• What you need to do
In the records that follow, find each line with the word "shape" and copy it.

==== Entries supplied

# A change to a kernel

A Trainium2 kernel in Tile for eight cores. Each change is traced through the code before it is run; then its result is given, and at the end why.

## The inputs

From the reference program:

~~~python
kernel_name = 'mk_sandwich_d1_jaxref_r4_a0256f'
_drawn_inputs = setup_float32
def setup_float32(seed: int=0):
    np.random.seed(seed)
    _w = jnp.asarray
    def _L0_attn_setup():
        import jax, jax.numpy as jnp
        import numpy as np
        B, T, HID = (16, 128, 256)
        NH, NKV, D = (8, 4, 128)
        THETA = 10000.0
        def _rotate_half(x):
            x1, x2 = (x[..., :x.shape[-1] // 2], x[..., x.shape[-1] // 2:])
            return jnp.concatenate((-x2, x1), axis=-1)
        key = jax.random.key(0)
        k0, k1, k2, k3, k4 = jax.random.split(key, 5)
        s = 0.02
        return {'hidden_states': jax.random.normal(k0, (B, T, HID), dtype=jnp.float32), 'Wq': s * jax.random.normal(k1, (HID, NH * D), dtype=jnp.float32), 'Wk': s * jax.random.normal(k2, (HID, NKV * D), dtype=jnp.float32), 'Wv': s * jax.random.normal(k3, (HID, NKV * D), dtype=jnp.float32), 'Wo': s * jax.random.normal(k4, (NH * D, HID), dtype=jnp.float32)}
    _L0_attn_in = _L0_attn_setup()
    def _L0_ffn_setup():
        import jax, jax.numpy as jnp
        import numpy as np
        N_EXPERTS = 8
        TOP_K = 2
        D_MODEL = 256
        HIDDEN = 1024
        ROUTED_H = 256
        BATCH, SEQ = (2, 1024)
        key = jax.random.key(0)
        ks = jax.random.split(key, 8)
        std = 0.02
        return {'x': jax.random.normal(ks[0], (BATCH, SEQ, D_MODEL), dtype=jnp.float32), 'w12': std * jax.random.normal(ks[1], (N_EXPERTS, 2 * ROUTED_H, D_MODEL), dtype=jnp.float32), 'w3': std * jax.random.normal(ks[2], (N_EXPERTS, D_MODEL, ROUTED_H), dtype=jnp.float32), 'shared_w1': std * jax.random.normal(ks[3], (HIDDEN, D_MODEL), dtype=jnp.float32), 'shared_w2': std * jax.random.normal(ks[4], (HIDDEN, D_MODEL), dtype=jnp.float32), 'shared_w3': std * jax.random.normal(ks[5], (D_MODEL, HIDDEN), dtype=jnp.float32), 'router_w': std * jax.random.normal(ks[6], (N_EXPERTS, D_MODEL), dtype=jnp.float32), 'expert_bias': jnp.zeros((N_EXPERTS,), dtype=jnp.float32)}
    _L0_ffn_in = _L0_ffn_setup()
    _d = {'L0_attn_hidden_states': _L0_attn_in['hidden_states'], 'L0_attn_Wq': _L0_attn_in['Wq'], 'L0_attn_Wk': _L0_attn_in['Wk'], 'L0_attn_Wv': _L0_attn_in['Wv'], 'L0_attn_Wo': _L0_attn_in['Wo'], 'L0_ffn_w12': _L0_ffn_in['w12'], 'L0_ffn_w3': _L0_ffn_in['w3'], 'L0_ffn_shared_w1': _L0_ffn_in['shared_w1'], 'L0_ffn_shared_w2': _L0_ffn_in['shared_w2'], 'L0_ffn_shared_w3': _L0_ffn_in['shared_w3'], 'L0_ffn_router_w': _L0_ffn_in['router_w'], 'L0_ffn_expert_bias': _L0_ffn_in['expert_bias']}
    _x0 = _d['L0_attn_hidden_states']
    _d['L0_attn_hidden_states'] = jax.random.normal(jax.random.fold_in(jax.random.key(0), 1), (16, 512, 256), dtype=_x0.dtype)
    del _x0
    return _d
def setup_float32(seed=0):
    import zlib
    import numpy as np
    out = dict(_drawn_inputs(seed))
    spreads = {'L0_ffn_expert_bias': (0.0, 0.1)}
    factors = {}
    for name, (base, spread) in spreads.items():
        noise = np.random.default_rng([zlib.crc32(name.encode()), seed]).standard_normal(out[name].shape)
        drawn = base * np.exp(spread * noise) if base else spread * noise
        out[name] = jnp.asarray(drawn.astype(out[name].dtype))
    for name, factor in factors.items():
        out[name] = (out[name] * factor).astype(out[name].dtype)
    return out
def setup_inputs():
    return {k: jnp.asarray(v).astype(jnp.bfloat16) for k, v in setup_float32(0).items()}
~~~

========

• Solution to this task
            x1, x2 = (x[..., :x.shape[-1] // 2], x[..., x.shape[-1] // 2:])
        noise = np.random.default_rng([zlib.crc32(name.encode()), seed]).standard_normal(out[name].shape)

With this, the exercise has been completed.